Saturday, June 14, 2008

A Heart All Aglow, A Life All Ablaze

by Jake Magee
www.oasisnorthvalley.org

In the establishment of ONV, I’ve been enthralled as of late on the vital connection between a person’s love for lost people and their effectiveness in reaching them. Expanding this to a church, what is the connection between a communities’ passion for reaching her community and her effectiveness in fulfilling that desire? Needless to say, the relationship is massive. I’ll be pleading with our two churches in the ensuring weeks the following position: If we have all the components of a healthy church in place, and yet as a group we have something less than a full-blown passion for lost people, we are fools to believe that we can still be successful. Without arguing that position here, I’d rather offer a positive example of a heart all aglow for the lost: George Whitefield.

George Whitefield, known as the “apostle of the English Empire” was one of the fire brands of the Great Awakening in the 18th century transatlantic revival. Born in Gloucester England in 1714, he died in Newburyport, Massachusetts in 1770. At the age of twenty-one, he converted to Christ and commenced one of the most remarkable evangelistic ministries of the English speaking world.
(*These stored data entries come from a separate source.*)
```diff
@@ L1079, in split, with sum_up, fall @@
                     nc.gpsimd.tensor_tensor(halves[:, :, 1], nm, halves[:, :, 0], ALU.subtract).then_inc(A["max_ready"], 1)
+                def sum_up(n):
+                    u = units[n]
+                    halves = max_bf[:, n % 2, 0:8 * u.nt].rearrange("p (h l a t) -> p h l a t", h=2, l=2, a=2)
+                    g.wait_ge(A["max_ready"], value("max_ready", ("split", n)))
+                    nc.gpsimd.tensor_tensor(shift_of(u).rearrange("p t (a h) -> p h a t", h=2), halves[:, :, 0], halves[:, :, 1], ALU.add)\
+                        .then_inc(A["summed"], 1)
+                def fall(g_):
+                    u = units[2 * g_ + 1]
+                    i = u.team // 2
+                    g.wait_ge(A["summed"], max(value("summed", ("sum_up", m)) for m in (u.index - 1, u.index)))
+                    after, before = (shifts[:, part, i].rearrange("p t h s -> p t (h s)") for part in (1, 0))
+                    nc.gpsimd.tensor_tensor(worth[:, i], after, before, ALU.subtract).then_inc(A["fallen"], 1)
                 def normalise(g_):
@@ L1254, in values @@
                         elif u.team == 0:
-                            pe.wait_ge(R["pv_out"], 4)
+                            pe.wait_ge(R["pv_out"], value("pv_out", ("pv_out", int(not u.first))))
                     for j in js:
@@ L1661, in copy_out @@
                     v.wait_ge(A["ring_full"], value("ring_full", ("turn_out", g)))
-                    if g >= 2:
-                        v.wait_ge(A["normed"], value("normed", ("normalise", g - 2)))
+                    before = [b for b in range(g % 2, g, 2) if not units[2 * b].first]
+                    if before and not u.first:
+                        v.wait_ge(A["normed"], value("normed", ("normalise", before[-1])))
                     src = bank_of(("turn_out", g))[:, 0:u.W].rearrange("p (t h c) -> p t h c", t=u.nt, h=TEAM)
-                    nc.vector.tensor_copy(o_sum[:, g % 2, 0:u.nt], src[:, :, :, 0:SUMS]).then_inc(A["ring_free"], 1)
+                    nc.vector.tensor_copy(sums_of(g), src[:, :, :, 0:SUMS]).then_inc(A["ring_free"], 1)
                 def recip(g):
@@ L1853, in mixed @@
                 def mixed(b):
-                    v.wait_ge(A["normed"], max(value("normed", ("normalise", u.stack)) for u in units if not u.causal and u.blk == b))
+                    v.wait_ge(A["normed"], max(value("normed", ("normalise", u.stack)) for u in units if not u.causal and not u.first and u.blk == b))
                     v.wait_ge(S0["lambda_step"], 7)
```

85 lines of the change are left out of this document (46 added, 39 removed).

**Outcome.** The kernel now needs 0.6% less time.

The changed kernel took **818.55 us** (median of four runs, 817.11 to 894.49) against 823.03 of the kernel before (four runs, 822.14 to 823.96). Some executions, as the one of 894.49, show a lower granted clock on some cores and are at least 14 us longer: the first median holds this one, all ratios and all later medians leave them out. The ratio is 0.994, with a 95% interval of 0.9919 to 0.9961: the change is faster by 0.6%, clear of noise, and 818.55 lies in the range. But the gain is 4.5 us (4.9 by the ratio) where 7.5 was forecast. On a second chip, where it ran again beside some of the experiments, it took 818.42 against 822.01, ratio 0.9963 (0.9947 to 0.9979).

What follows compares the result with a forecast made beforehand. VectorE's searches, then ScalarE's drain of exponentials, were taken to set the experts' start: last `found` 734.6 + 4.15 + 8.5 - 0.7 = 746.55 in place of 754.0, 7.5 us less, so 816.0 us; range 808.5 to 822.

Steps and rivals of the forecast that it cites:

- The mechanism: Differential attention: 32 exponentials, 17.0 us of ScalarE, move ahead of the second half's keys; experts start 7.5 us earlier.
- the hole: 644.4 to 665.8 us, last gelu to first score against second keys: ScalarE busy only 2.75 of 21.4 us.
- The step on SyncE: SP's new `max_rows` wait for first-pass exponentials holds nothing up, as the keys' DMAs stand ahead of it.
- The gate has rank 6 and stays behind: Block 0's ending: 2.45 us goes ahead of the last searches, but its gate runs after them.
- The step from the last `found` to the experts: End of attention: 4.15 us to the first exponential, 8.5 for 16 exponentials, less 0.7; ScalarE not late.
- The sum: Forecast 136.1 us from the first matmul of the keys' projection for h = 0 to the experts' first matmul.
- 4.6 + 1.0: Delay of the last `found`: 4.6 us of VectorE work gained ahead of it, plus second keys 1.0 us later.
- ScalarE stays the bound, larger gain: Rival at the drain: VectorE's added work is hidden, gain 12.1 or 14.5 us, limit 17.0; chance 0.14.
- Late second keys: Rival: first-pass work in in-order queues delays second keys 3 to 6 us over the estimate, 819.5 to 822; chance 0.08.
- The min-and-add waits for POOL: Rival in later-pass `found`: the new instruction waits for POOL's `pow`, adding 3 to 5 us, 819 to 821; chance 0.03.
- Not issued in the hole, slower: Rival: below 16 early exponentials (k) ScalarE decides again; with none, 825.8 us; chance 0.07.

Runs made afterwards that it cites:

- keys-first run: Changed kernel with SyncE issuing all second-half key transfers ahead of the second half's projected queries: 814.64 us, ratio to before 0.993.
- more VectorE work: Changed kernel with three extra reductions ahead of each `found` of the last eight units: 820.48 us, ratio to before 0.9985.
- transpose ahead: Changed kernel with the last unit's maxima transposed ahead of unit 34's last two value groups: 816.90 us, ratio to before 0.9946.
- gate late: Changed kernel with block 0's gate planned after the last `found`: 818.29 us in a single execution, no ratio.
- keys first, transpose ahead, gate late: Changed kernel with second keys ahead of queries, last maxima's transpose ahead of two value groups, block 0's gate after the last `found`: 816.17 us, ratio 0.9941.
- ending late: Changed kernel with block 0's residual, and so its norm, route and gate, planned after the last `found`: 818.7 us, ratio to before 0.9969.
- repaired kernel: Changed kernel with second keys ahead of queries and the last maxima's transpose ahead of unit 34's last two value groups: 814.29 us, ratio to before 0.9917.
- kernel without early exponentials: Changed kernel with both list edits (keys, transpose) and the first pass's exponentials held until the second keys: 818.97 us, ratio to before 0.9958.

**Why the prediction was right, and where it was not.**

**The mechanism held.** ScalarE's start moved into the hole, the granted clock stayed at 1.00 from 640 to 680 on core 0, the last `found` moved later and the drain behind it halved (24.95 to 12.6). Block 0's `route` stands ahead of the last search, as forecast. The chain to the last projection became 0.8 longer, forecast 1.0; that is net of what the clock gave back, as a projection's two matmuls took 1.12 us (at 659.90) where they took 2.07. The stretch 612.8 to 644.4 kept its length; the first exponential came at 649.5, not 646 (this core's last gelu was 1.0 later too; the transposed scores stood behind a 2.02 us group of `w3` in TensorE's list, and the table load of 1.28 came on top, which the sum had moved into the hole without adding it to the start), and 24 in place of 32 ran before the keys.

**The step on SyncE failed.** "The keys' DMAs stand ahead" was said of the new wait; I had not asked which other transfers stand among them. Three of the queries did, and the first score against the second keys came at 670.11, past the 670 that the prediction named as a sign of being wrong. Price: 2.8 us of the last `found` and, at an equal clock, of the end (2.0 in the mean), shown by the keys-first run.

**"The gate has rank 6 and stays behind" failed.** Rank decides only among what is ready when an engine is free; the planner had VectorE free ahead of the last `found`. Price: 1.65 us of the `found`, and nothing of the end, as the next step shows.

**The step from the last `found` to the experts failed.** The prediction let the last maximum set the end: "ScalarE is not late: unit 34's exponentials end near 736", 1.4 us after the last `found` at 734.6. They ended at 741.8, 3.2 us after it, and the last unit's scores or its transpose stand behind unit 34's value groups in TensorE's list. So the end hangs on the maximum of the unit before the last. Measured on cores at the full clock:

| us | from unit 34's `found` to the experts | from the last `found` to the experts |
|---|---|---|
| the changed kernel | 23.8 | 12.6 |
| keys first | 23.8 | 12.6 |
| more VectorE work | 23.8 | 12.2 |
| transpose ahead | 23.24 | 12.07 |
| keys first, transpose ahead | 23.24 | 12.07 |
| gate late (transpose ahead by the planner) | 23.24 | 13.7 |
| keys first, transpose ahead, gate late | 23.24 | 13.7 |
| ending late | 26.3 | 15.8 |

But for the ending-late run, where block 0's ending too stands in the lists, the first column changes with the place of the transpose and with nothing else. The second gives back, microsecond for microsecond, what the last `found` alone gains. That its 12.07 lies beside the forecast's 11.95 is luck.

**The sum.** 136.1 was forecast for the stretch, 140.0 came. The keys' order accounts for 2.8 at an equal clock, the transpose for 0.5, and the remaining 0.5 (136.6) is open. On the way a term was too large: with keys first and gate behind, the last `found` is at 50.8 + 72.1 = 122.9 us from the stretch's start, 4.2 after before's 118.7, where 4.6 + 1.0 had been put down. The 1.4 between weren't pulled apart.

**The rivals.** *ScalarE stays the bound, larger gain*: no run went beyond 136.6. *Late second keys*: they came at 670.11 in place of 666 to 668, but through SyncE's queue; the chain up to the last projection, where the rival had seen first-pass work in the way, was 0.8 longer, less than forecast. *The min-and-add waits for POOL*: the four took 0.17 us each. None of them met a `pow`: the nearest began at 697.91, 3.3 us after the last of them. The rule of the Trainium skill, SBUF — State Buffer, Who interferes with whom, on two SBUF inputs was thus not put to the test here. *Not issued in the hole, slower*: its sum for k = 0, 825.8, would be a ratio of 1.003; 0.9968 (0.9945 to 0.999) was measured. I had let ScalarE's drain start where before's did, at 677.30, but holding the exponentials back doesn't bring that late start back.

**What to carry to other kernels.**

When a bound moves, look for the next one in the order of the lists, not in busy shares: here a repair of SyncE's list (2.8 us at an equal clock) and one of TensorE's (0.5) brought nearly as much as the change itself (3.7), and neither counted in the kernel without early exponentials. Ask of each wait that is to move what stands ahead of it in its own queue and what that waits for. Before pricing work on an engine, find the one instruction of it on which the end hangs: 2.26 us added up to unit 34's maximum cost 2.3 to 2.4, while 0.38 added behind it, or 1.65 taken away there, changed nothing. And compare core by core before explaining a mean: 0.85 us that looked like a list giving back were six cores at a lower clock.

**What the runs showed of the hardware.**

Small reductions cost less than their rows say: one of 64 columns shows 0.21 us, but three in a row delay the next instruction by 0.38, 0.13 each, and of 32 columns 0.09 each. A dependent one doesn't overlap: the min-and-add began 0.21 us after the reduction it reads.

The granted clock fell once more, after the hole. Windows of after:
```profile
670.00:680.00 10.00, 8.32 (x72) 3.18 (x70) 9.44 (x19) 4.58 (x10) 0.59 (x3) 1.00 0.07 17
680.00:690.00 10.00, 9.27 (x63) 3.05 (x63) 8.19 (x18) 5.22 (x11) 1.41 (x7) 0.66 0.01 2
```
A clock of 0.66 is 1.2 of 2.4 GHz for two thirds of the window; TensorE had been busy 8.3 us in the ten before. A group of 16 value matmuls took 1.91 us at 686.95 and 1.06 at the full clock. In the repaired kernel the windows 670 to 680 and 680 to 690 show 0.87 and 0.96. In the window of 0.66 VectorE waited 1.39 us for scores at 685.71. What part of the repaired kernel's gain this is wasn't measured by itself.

“Over the 34 years between his conversion and death in 1770 in Newburyport, Massachusetts, it is calculated that he preached around 18,000 sermons…if one included all of the talks that he gave, he probably spoke about a thousand times a year during his ministry…his sermons were delivered to massive congregations that numbered 10,000 to 20,000 or so.”
During these thirty-four years, Whitefield preached all throughout England, visited Ireland twice and journeyed to Scotland fourteen times. He crossed the Atlantic thirteen times, as well as spending eleven weeks in Bermuda. He preached in virtually every major town on the eastern seaboard of America (all when traveling 20 miles from home was a serious challenge). He’d preach “in fields and foundries, in ships, cemeteries, and pubs, atop horses and even a hangman’s scaffold, from stone walls and balconies, stair cases and windmills.”

He seized every opportunity to share Christ.
“God forbid that I should travel with anybody a quarter of an hour without speaking of Christ to them.”
Millions heard the gospel through his itinerant ministry.

What was the great source of his missional prowess and productivity? What can Whitefield teach us? Though he is dead, what would is he speaking to us?

Robert Philips, mid-nineteenth century biography of Whitefield, answers:

“the grand secret of Whitefield’s power was…his devotional spirit.”
Sarah Edwards similarly observed,

“He speaks from a heart all aglow with love.”
Looking back on his earlier years, Whitefield himself speaks of the source of his power:

“My food and drink was praising God and a fire was kindled in my soul and I was clothed with power…and could have spoken to the King.”
On his third preaching tour, he prayed

“Oh that I was a flame of pure and Holy Fire, and had a thousand lives to spend in the dear redeemer’s service.”
What was the great source of his missional prowess and productivity? His life was ablaze because his heart was aglow. What can Whitefield teach us? Though he is dead, what would he speak to us? Do everything to cultivate rich and radical affections for God and our neighbors, and watch your life blaze for his glory.

“14 For the love of Christ controls us, having concluded this, that one died for all, therefore all died; 15 and He died for all, so that they who live might no longer live for themselves, but for Him who died and rose again on their behalf. 16 Therefore from now on we recognize no one according to the flesh” ( 2 Corinthians 5:14-16).